Un foyer dans la banlieue tranquille d’Indianapolis, une femme agoraphobe d’âge mûr, son mari maussade mais attaché à la vie. Le couple porte toujours le deuil d’une fille unique, depuis un accident survenu quelques longues années plus tôt. Tandis qu’elle se terre au salon comme à l’accoutumée, lui part en voyage d’affaires à la Nouvelle-Orléans et décide de ne pas rentrer : sa paternité frustrée l’a poussé à prendre sous son aile une jeune fille de mauvaise vie rencontrée dans un bar à strip-tease. Un tel pitch a de quoi dissuader. Encore un film sur les errances de l’Occidental contemporain, à qui une rencontre fortuite va offrir de rompre un quotidien étriqué et de soigner un malaise existentiel ?
Oui et non. Réalisé par un Britannique mais écrit et produit aux Etats-Unis, Welcome to the Rileys appartient effectivement à cette vague de drames américains désabusés et calibrés pour Sundance. Il y est donc question d’une petite bourgeoisie, d’une ville-dortoir, de sa réalité sociale mécanique, mais aussi de ses ponts avec les minorités des bas-fonds ou l’Amérique white trash. Ces dix dernières années, on a beaucoup exploré ces différents milieux, sous toutes leurs coutures et de toutes les manières : d’American beauty à The Wrestler, en passant par les films de Todd Solondz, la grisaille des banlieues yankee – riches ou pauvres – finit par sembler curieusement familière.

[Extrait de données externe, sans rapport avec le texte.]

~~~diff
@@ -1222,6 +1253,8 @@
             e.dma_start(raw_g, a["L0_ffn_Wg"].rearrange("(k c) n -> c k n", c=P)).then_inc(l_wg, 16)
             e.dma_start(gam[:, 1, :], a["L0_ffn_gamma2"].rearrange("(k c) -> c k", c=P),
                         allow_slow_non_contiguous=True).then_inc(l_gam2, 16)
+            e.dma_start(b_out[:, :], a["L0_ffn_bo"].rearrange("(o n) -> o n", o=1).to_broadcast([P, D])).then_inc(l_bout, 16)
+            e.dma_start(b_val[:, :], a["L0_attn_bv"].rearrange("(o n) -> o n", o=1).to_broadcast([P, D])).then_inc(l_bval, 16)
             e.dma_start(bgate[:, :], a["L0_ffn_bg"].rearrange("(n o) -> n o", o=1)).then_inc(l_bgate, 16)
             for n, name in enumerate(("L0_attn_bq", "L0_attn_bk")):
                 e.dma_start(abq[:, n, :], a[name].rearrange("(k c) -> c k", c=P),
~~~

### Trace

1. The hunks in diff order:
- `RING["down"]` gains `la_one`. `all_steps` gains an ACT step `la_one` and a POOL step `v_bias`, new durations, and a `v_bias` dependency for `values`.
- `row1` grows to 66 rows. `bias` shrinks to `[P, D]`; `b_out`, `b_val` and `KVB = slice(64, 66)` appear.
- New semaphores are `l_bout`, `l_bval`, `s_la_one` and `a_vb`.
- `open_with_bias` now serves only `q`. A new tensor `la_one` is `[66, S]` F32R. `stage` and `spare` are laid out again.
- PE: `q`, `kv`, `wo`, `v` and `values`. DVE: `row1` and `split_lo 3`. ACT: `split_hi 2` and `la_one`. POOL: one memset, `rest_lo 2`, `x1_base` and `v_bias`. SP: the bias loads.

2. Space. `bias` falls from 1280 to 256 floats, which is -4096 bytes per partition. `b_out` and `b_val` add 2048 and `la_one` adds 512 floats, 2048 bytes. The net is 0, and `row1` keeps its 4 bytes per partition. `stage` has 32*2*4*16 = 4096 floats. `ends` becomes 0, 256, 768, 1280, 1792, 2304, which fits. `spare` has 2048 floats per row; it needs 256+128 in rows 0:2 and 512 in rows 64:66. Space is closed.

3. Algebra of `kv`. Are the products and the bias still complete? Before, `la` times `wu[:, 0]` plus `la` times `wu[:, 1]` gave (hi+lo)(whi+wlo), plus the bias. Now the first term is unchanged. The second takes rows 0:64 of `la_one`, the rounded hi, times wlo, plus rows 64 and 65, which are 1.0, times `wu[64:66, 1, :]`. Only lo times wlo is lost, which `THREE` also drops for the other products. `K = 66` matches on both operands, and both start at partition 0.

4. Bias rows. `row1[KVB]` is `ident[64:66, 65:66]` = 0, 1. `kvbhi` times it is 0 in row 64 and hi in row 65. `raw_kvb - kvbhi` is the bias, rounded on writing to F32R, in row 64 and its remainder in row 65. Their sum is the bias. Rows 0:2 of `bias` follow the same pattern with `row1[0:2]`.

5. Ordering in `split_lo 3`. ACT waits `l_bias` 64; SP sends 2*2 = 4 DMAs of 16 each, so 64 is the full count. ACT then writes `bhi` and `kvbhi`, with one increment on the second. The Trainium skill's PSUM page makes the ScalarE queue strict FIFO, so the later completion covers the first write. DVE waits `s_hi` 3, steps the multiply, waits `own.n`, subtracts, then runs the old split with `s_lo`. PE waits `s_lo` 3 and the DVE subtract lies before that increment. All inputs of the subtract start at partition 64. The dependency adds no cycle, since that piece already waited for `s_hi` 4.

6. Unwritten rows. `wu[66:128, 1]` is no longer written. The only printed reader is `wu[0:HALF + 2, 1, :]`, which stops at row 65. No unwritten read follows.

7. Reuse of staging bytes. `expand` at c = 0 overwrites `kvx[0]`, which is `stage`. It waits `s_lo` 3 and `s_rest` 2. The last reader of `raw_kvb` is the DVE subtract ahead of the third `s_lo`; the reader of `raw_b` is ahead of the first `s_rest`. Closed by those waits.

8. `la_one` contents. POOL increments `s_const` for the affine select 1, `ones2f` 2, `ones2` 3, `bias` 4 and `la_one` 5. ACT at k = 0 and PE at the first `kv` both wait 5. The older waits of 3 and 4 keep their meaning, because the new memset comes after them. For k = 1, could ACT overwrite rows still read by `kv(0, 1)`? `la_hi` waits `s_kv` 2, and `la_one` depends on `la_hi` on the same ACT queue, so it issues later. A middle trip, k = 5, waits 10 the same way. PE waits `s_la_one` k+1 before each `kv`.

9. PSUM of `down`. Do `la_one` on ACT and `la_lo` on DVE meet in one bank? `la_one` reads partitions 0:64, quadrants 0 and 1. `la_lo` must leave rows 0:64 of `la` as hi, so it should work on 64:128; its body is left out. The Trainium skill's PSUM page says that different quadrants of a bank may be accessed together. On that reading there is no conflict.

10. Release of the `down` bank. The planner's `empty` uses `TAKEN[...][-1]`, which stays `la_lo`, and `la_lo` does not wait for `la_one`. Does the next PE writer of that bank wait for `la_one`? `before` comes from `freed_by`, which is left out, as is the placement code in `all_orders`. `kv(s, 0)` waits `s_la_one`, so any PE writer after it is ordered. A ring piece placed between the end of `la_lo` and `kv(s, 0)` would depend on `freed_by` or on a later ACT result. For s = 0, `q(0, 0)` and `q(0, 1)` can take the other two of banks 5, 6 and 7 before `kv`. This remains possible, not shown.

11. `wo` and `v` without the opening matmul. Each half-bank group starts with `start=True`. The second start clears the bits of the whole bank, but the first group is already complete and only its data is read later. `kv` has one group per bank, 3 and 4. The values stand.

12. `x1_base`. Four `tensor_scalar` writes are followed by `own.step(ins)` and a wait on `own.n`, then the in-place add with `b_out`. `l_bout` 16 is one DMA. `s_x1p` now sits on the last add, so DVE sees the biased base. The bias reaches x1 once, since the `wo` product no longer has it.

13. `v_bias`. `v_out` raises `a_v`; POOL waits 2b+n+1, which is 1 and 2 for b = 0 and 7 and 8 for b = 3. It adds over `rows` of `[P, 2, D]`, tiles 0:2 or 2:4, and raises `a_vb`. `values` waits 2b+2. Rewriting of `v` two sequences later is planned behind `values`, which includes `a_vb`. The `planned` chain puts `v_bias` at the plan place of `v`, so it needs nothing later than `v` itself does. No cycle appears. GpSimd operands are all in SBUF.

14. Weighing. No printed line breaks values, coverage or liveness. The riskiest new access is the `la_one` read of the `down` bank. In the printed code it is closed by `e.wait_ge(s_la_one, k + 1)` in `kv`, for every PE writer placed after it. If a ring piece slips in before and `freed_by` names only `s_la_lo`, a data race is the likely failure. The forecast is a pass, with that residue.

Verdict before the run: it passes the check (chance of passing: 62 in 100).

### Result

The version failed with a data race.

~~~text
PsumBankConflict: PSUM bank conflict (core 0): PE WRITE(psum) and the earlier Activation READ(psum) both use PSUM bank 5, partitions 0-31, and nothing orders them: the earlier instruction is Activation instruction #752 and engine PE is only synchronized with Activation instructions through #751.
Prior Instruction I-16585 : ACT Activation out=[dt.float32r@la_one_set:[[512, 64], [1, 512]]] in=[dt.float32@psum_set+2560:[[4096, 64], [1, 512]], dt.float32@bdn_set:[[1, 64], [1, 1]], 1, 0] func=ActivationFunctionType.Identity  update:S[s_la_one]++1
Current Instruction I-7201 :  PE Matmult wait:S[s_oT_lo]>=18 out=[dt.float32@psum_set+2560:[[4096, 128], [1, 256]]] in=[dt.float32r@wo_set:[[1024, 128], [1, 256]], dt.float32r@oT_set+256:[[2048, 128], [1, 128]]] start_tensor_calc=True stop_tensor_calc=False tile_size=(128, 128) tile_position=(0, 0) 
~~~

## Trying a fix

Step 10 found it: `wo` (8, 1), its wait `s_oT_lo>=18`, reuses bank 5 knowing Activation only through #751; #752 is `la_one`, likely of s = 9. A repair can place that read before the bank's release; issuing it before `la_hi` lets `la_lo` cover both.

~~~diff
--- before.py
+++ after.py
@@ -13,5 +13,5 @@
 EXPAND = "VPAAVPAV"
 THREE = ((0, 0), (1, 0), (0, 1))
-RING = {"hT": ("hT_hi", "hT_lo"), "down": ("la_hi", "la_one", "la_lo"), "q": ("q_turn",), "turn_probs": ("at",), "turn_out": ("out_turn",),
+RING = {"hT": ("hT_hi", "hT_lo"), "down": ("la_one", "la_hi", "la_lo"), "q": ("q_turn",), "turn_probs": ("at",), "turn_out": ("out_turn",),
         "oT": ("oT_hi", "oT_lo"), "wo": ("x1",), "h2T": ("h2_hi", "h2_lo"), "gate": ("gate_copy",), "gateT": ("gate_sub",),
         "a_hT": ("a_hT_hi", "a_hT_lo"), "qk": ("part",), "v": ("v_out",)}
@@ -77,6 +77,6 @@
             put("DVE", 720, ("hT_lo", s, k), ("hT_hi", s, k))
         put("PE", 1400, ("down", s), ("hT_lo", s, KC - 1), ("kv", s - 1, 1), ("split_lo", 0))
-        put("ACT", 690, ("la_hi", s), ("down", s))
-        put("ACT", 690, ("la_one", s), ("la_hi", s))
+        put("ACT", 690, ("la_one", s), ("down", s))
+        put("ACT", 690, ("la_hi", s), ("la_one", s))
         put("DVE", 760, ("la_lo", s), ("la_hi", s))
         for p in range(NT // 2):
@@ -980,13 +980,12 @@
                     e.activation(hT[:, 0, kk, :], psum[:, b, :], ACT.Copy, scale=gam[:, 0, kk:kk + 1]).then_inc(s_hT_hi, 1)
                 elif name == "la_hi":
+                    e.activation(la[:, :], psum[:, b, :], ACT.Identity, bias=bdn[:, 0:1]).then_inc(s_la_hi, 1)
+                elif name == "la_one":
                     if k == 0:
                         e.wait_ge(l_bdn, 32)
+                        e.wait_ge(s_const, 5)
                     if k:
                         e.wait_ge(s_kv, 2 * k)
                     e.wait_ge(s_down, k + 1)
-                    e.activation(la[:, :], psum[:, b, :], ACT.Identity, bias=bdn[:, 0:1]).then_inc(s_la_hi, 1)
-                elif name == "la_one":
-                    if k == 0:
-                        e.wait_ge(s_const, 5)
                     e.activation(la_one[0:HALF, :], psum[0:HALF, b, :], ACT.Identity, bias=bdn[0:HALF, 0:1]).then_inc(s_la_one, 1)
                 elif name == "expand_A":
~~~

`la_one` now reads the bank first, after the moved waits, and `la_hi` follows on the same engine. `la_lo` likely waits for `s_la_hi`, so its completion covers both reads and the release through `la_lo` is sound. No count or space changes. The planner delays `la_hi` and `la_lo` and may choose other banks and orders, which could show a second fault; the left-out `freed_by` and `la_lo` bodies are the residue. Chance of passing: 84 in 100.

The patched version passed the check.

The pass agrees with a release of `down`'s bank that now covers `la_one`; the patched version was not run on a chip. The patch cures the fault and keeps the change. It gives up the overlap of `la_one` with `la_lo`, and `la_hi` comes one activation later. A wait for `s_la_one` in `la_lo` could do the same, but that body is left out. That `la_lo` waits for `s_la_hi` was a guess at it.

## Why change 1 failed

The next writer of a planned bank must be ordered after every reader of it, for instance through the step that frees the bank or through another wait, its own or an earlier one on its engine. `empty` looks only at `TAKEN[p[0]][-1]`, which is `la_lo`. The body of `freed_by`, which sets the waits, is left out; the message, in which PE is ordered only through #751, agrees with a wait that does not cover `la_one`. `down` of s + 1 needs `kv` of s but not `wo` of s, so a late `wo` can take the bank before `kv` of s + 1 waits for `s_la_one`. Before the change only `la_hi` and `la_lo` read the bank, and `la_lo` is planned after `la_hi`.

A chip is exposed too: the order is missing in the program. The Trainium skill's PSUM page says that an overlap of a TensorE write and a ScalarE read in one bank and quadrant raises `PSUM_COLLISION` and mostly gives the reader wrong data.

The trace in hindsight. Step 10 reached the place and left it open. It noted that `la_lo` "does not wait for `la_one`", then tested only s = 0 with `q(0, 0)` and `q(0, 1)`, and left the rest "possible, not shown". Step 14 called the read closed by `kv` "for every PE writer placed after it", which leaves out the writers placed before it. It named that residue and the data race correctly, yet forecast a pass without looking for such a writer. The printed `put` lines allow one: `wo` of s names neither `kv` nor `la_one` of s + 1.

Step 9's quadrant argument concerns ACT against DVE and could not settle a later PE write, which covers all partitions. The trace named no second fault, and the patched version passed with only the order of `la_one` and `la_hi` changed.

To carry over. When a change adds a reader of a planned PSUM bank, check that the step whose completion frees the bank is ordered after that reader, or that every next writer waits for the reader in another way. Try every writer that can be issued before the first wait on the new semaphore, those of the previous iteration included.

De ce point de vue, cette triste escapade du Nord au Sud louisianais (Katrina aura décidément inspiré les scénaristes indépendants) n’élargit pas vraiment les horizons découverts par le cinéma récent, et ses personnages obéissent à des modèles assez usés. Considérés séparément, les membres du présent trio rappellent des modèles vieux comme le monde, et ressemblent fort aux fantômes qui hantent les zones obscures du rêve américain – l’orpheline paumée, la ménagère sclérosée, le business man rongé par la nostalgie, etc.
L’intelligence du scénario, toutefois, réside dans sa manière de faire interagir ces archétypes. Au lieu d’examiner pour la énième fois une structure sociale déjà en place, et de passer au crible les ombres au tableau de famille, le film suggère une union en puissance, un groupe appelé à se constituer – et dont on sait d’emblée que la dissolution est inévitable. De sorte que le conte de fée redouté est démenti, puis définitivement étouffé par le problème de fond, qui concerne la duperie des désirs fantasques. Quand Lois, la mère endeuillée, se fait violence pour rejoindre son mari et sa sulfureuse protégée, la famille vainement recomposée évolue dans les bas quartiers de la Nouvelle Orléans, occupant le bouge délabré qui sert de cachette à la jeune stripeuse. Arrive alors le temps des illusions perdues : celle de pouvoir réinventer la structure familiale, de forcer l’amour filial, ou encore d’importer un certain passé, une certaine Amérique, dans un contexte irrévocablement endommagé et tragiquement inadéquat.
Plutôt que de se complaire dans les constats pessimistes, le film décrit le chemin de la résignation pour mieux entrouvrir celui de la raison retrouvée. Si au bout du compte, la leçon de vie n’est pas révolutionnaire, la vie du trio réussit à être touchante tout en évitant les bons sentiments. Et ce grâce, surtout, à la crédibilité de ce couple coincé entre deux âges, deux villes et deux temps : dans un registre inédit pour lui, l’immense James Gandolfini porte admirablement, à tour de bras, le deuil, l’ennui et l’espoir. L’épaisseur de sa carcasse répond à celle des traumas d’une vie déçue, mais droite et déterminée. Rachitique à ses côtés, Melissa Leo touche dans son rôle d’épouse éreintée, subitement reconquise par la vie. Jake Scott les filme sobrement, sa mise en scène est à la fois discrète et percutante, et c’est d’ailleurs assez surprenant : héritier de l’écurie Scott – il est le fils de Ridley – cet ancien clippeur pour REM ou Smashing Pumpkins est directement issu d’une lignée d’imagiers obsédés (pour le pire et pour le meilleur) par l’orfèvrerie graphique. Pourtant, sans esbroufe ni fioritures déplacées, l’Anglais mise avant tout sur la direction d’acteurs et le montage, avec une inspiration notable. Une bonne raison de ne pas bouder cette fable très moderne, peu ambitieuse, mais construite avec justesse et lucidité.